Two Years Later: UK Media Delegitimizes October 7 as an Israeli Day of Mourning

Key takeaways:

  • October 7 marked the second anniversary of the single deadliest day in recent Jewish history.
  • Instead of focusing on or honoring the victims murdered by terrorists, too much of the UK media coverage focused on criticizing Israel’s response.
  • The imbalance exposes a dangerous moral blindness where condemning Israel has become easier for journalists than confronting the terror that started this war.

 

Two years ago, on October 7, 2023, the Jewish people suffered the greatest loss of life in a single day since the Holocaust as Hamas-led terrorists murdered, raped, and kidnapped their way through southern Israel. Since then, Israel has been fighting in Gaza to bring home its hostages and restore security to its people.

But the one day that should have been focused on remembering why this war started and commemorating the Israeli victims of Hamas was instead hijacked by Israel haters attempting to divert attention onto the Israeli military response and Palestinian victimhood. Even though Israel’s military operations did not begin on October 7, Western countries, including the U.S. and UK, witnessed anti-Israel marches to mark the day. In the UK, this occurred only days after the Yom Kippur terrorist attack on a Manchester synagogue that cost the lives of two innocent Jews.

The gross insensitivity and the denial of October 7 as a specifically Israeli or Jewish memorial day extended to parts of the media, particularly British outlets.

Here are just some examples from the coverage:

Sky News indulged in “both-siding” the day with stories of Palestinian suffering.

The Guardian framed its timeline around Israel’s defensive response, labeling it as an “assault,” and effectively obscuring the events that sparked the war.

The Associated Press wire service (although not British) similarly glanced over the cause of the war, beginning the story in the middle rather than with the terrorist attacks that sparked the ensuing conflict. By reframing the timeline, AP distorts not only the sequence of events but also the moral reality of who began this war and why it continues.

The BBC sent out an internal email to staff marking the day, but glossed over the atrocities of October 7, watering them down as mere “escalations” in the conflict. What happened on October 7 was no simple flare-up or escalation. It was a premeditated, brutal terrorist attack in which Hamas murdered, raped, and kidnapped civilians in southern Israel. In addition, instead of illustrating its email with an appropriate image from the day, the BBC chose to use an image of Palestinians amidst the rubble in Gaza.

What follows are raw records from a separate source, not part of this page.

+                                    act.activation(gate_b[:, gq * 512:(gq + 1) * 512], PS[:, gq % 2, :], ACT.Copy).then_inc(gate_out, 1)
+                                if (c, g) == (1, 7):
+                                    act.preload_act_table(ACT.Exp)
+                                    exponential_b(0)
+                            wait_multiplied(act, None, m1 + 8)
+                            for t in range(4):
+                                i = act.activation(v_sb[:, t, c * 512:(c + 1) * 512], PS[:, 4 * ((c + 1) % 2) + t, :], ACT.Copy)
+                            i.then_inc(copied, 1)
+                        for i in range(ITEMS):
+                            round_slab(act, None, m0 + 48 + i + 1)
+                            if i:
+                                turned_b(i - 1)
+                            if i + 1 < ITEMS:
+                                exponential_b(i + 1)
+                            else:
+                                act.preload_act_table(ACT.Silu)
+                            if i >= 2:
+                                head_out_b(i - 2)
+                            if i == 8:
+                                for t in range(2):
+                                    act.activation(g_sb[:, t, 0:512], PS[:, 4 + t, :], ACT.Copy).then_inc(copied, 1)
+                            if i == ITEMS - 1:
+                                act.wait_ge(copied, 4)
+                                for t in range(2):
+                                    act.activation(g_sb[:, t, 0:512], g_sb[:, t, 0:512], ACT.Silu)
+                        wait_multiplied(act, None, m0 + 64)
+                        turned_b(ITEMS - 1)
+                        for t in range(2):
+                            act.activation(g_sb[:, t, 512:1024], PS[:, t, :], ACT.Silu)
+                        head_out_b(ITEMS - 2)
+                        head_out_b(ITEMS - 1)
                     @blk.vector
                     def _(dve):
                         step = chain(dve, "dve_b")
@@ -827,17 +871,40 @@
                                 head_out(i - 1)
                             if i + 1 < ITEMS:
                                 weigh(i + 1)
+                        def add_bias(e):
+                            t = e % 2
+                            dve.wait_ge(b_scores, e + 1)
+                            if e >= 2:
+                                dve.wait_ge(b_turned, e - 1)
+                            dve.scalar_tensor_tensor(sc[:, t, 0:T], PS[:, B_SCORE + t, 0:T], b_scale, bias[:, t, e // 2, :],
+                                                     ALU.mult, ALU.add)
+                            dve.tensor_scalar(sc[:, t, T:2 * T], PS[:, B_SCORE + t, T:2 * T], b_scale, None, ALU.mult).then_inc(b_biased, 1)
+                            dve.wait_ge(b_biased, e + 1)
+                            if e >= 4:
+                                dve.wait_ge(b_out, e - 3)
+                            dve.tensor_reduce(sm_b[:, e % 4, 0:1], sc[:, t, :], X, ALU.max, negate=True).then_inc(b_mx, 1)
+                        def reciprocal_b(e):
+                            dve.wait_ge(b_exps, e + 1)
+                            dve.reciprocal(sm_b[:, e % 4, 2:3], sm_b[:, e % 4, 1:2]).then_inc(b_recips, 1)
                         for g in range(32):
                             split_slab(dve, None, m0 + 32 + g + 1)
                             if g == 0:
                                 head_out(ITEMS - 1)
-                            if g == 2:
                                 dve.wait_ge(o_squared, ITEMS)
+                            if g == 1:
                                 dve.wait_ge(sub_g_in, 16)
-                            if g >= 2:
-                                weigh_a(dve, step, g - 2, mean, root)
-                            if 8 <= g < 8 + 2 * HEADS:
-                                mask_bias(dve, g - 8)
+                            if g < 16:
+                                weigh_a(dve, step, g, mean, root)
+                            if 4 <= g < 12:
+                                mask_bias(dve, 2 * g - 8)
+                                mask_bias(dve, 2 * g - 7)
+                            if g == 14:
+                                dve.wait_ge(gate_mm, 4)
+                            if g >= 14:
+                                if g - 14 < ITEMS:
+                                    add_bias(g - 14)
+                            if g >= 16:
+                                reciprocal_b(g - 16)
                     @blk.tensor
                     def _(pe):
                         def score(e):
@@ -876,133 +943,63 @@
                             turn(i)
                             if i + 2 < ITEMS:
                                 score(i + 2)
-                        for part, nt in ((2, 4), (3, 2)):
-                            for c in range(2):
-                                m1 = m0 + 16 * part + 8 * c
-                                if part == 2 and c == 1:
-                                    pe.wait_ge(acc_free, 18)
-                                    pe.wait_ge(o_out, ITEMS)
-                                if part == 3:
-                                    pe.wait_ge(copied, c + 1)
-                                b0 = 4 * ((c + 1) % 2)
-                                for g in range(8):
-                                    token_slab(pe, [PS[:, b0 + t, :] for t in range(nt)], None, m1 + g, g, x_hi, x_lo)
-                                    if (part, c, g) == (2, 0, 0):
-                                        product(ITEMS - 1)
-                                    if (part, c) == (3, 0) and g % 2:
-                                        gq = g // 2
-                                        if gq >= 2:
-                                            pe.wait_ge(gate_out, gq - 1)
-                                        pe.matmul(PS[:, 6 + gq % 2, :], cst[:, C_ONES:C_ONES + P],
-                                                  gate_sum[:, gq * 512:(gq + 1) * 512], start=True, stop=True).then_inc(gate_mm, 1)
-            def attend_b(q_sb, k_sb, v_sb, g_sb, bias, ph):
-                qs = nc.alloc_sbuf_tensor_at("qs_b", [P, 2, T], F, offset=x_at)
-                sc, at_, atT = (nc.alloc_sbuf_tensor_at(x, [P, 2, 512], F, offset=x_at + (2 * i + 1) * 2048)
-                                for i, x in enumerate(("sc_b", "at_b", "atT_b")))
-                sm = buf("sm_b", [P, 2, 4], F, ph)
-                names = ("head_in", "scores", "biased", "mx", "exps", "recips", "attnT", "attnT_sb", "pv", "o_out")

After being called out by some of its own horrifed staff, the BBC was forced to apologize.

The narrative about life in the Gaza Strip also shapes perceptions of the conflict. Before October 7, much of the media portrayed Gaza as an “open-air concentration camp,” emphasizing extreme deprivation. The Times of London, however, marked two years since the Hamas massacre by highlighting the lifestyles lost by middle-class Gazans, once again distracting from Israeli suffering on October 7 as well as illustrating how Gaza’s reality is more complex than the narrative of Palestinian suffering that pre-October 7 coverage suggested.

How is it possible to produce a piece on October 7 and fail to mention either the hostages taken on that day? Somehow, ITV News succeeded.

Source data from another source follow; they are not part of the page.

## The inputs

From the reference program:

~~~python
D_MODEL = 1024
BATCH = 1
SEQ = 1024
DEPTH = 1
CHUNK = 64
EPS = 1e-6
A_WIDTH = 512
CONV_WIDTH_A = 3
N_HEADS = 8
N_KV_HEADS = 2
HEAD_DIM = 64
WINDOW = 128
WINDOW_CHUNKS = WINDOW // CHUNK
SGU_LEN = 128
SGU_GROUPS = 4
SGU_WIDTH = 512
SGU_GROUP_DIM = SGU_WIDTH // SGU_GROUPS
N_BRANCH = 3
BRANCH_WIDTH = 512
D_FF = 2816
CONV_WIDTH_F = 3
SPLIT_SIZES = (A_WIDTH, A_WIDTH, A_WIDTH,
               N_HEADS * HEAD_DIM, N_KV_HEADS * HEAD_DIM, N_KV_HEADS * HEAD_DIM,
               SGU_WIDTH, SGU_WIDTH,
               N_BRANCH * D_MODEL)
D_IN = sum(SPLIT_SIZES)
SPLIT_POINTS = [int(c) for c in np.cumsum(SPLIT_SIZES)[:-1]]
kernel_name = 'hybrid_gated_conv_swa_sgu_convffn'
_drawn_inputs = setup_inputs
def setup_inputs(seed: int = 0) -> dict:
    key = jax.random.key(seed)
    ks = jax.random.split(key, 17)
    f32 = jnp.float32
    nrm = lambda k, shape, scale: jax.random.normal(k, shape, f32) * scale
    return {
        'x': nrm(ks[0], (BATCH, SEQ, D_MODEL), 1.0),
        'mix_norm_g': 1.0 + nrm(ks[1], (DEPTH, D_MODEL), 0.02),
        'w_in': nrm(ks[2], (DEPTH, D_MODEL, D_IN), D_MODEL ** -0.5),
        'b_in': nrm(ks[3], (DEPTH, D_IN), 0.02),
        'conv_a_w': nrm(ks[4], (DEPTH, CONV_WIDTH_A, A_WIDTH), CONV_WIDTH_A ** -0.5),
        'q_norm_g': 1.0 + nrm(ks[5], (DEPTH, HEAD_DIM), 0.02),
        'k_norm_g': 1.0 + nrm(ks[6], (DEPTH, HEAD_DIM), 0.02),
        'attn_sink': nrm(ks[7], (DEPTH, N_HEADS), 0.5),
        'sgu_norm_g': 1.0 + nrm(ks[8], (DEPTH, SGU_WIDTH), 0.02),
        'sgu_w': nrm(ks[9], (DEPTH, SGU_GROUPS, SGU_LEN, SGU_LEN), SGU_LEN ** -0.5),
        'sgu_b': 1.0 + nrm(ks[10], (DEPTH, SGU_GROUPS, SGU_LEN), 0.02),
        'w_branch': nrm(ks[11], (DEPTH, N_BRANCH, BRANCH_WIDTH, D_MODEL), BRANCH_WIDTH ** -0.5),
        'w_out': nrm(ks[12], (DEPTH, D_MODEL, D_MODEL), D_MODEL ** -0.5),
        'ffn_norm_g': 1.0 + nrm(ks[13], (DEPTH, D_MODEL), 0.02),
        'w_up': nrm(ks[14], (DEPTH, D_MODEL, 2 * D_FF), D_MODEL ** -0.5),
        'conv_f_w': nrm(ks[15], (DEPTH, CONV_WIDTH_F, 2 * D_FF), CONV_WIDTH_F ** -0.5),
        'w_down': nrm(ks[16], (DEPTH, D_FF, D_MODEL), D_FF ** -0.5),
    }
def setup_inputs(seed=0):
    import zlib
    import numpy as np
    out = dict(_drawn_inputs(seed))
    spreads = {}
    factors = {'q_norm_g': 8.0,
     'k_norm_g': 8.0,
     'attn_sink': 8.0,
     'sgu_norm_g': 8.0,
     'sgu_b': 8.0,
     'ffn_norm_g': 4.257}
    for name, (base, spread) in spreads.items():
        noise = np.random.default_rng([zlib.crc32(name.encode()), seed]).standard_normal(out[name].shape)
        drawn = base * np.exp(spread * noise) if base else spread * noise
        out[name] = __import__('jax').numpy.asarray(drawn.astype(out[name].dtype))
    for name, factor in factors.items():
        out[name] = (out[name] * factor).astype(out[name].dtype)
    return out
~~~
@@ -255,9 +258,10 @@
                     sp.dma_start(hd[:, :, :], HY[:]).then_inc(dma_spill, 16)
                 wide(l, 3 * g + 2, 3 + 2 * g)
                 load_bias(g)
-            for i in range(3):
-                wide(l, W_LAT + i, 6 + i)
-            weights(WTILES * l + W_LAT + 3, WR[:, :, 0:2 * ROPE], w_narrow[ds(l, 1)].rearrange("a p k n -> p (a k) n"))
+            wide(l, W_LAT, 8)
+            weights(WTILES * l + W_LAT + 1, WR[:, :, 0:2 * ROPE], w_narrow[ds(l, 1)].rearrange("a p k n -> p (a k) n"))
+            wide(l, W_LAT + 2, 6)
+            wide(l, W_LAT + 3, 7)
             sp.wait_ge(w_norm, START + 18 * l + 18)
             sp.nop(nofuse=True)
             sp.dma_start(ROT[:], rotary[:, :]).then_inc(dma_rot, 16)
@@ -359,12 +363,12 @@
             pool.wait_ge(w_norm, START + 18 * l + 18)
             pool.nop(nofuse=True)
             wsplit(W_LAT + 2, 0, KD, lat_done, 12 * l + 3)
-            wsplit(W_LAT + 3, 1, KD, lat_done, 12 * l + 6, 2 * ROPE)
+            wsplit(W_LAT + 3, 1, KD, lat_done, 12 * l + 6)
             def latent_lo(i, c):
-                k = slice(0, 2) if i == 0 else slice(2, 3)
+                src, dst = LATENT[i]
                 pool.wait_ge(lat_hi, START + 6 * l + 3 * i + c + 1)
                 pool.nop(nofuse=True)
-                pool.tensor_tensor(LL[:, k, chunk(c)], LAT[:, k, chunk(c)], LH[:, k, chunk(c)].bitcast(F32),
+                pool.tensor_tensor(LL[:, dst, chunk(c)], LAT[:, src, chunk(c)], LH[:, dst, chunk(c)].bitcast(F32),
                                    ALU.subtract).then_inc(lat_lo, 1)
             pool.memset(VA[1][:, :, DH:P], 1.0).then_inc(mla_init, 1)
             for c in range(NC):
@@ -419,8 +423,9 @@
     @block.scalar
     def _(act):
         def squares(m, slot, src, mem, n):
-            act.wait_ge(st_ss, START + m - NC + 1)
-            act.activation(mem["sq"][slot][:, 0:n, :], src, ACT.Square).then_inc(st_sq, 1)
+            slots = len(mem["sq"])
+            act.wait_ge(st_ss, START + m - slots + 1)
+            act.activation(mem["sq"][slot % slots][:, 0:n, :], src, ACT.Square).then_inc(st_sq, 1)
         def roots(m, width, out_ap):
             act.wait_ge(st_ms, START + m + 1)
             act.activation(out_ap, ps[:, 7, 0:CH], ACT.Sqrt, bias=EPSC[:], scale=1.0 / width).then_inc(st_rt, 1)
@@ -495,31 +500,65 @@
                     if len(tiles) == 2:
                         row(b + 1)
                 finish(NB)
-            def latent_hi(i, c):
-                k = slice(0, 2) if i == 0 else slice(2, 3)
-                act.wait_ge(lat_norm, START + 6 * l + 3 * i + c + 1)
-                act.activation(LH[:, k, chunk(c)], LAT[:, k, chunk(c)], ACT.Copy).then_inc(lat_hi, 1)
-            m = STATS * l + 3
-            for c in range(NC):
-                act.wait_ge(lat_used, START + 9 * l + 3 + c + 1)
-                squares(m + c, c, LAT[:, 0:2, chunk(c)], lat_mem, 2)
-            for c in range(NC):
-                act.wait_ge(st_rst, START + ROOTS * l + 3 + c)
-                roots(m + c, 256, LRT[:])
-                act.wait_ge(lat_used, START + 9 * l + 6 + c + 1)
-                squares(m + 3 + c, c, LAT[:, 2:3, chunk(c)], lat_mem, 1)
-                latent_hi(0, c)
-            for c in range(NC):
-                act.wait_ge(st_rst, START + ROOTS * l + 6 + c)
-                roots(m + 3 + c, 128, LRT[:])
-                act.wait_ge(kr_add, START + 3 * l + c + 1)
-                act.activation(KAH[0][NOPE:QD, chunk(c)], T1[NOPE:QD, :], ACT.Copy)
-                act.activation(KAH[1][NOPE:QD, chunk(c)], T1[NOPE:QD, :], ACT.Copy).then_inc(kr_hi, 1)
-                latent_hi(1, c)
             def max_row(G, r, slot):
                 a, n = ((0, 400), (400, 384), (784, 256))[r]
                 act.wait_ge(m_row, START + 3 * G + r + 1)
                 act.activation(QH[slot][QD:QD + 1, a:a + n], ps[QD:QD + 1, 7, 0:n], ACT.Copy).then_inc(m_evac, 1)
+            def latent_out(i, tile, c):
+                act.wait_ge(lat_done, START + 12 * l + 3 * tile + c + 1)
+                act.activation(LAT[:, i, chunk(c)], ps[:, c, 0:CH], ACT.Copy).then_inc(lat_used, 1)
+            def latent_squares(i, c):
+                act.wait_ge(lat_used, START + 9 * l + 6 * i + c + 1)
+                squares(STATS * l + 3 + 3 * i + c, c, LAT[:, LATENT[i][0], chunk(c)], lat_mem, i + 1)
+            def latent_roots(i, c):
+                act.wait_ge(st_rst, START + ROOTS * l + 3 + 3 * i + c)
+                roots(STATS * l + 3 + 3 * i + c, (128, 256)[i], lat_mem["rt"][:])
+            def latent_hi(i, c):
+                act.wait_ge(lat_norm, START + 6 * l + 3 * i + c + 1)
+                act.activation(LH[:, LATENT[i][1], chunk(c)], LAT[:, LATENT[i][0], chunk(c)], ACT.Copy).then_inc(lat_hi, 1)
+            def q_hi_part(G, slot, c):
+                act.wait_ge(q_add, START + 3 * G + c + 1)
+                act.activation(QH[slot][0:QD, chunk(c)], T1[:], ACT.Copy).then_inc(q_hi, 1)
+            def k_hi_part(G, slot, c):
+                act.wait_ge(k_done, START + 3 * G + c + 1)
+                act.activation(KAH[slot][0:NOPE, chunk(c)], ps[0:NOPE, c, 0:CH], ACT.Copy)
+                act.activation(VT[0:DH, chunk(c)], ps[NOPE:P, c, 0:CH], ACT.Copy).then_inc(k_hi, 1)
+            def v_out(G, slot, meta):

It was the New Statesman, however, that really managed to reach the gutter with its decision to publish this journalistic atrocity:

The UK press has spent the week since Yom Kippur hand-wringing over the deaths of two members of the British Jewish community in an Islamist terror attack and has almost universally come to the correct conclusion that nothing in the Middle East can justify the targeting of Jews on British soil.

But when it comes to an Islamist terror attack of vast proportions that took place against Israel? The British media simply can’t see why October 7 is also unacceptable.

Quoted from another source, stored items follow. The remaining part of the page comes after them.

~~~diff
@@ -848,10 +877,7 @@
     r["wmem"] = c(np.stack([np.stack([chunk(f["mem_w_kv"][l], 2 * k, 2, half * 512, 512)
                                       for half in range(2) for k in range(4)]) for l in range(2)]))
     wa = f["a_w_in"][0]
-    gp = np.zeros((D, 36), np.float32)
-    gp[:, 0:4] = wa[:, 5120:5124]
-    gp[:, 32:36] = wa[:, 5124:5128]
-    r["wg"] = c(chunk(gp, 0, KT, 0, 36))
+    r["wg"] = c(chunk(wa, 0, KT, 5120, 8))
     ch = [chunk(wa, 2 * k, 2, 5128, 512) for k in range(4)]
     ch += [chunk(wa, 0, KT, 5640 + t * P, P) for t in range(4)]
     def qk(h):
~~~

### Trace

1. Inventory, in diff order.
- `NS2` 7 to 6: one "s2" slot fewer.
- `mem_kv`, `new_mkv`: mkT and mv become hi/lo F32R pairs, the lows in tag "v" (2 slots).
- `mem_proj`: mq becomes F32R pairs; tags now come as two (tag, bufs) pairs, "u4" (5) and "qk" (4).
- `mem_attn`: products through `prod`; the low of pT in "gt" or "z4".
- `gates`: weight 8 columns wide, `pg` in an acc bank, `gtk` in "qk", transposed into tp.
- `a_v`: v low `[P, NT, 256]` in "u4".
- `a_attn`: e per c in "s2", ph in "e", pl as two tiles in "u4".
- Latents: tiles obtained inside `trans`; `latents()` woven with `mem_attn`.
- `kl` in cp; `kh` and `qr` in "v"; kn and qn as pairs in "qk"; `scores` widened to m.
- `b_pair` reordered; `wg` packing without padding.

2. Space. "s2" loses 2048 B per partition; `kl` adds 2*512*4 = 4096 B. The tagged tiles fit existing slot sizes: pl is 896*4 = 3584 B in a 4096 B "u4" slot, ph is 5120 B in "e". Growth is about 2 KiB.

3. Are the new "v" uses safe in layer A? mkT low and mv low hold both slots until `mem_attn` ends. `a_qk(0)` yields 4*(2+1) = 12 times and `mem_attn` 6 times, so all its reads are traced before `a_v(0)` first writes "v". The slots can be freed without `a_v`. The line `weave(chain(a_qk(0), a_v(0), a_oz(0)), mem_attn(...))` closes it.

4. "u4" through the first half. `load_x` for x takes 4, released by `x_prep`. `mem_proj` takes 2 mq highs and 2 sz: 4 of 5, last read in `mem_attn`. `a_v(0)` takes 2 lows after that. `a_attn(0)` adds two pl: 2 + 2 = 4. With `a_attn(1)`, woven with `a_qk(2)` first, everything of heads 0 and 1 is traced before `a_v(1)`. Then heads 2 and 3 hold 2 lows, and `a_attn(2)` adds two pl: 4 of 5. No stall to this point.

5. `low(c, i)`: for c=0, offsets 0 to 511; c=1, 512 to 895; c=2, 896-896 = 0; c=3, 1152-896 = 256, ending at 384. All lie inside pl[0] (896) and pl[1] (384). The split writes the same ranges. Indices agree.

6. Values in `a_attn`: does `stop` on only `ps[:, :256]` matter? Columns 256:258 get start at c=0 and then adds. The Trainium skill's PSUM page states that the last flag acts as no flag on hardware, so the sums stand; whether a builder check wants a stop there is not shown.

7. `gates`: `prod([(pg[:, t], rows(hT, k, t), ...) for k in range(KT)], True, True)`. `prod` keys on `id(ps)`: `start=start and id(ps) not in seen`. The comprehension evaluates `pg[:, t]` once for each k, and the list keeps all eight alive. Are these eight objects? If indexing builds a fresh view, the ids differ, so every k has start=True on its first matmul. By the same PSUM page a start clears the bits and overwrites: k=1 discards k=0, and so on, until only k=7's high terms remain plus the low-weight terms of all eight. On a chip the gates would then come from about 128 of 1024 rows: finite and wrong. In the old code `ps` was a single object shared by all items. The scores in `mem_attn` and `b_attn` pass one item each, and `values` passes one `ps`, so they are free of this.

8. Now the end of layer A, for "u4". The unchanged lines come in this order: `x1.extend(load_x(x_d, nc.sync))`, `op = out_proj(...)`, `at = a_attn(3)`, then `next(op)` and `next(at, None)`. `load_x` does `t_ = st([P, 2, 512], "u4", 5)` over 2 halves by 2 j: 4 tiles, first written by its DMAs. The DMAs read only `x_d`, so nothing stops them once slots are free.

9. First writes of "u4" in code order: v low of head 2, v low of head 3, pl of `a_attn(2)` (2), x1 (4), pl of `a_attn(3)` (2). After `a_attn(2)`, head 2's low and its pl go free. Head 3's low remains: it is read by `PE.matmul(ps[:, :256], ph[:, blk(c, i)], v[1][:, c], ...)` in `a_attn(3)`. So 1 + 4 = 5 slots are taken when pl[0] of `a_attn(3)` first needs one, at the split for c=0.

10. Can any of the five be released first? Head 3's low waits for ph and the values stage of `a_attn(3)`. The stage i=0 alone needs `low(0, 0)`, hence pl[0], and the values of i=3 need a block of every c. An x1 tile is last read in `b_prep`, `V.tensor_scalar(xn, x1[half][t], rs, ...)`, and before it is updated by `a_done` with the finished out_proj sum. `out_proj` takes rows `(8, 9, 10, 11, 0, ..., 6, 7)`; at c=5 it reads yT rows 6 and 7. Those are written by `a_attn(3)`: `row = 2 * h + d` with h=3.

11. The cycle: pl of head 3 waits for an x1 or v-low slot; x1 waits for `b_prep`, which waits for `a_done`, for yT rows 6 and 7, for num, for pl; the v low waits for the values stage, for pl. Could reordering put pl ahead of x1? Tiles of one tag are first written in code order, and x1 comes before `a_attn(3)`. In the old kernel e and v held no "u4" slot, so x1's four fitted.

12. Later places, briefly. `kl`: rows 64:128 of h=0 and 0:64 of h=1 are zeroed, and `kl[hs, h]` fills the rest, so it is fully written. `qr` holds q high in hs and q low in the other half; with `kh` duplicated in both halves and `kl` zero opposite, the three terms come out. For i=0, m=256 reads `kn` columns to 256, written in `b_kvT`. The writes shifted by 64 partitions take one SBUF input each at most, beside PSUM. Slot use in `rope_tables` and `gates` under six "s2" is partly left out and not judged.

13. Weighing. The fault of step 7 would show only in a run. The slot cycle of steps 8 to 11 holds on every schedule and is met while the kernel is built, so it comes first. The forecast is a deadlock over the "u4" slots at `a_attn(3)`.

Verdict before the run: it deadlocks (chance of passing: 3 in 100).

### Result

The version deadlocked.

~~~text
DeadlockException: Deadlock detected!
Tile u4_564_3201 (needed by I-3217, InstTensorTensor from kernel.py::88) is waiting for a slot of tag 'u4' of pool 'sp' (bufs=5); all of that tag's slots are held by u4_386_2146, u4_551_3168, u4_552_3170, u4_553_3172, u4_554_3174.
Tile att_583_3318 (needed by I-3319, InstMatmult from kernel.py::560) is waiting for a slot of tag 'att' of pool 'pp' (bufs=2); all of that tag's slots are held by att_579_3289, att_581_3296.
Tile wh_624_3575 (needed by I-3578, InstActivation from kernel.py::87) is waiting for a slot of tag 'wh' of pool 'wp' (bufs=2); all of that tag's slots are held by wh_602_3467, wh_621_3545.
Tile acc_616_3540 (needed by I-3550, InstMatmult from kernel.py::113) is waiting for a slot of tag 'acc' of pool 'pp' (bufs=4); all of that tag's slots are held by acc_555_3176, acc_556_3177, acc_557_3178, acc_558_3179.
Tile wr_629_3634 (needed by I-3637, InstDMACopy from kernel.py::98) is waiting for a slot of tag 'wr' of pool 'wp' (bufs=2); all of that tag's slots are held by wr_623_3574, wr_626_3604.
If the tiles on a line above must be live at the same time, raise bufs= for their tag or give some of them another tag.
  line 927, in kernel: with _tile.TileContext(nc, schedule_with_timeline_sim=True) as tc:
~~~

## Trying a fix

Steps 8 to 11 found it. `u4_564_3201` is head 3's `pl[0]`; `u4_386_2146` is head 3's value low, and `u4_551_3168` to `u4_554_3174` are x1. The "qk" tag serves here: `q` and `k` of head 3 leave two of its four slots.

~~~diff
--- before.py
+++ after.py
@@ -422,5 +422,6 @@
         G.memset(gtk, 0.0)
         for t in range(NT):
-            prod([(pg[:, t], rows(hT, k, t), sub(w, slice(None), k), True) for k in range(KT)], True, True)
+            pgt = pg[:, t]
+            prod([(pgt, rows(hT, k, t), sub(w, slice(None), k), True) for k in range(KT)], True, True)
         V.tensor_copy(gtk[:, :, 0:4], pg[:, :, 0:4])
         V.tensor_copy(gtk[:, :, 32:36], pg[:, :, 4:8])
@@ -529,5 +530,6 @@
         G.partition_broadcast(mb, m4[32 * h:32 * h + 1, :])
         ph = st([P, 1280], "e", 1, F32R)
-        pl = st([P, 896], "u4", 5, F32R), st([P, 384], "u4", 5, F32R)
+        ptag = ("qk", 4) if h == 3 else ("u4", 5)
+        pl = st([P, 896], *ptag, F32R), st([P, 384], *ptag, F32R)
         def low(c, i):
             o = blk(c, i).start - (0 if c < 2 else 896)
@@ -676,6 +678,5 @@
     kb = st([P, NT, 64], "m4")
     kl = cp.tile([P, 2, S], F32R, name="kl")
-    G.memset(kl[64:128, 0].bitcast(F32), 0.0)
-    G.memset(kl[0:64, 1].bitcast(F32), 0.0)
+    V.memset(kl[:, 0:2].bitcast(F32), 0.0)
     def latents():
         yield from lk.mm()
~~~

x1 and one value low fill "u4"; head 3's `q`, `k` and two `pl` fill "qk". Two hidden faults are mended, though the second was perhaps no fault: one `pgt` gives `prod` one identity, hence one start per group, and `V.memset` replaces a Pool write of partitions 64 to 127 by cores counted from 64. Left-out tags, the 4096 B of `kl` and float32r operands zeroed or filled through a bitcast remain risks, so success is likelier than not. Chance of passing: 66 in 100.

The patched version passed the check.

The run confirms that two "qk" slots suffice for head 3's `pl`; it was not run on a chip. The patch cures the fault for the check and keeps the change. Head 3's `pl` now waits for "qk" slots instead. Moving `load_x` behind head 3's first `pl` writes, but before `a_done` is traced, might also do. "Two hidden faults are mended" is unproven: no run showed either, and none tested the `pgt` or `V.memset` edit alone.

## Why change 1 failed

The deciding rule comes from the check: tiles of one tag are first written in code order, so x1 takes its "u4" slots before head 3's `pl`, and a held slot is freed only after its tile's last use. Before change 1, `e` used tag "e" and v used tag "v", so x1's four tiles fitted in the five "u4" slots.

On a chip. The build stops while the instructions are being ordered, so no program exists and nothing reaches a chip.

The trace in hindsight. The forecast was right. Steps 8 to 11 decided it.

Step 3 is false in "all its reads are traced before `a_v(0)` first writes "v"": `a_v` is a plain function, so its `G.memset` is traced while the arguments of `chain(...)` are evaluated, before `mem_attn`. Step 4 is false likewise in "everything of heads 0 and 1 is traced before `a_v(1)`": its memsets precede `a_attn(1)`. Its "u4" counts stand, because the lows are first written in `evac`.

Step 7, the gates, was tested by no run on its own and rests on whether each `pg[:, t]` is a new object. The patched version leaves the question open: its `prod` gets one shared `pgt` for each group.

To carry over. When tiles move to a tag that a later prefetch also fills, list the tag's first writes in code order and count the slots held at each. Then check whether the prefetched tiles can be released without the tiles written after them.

This pattern of reporting demonstrates a troubling moral inversion whereby it is easier for the media to condemn Israel for its actions and question its self-defense than it is to confront the terrorists who ignited this long war. By diverting attention away from the victims of October 7th and downplaying the atrocities carried out by Hamas, the UK media has helped obscure the reality of what truly happened on that horrific day.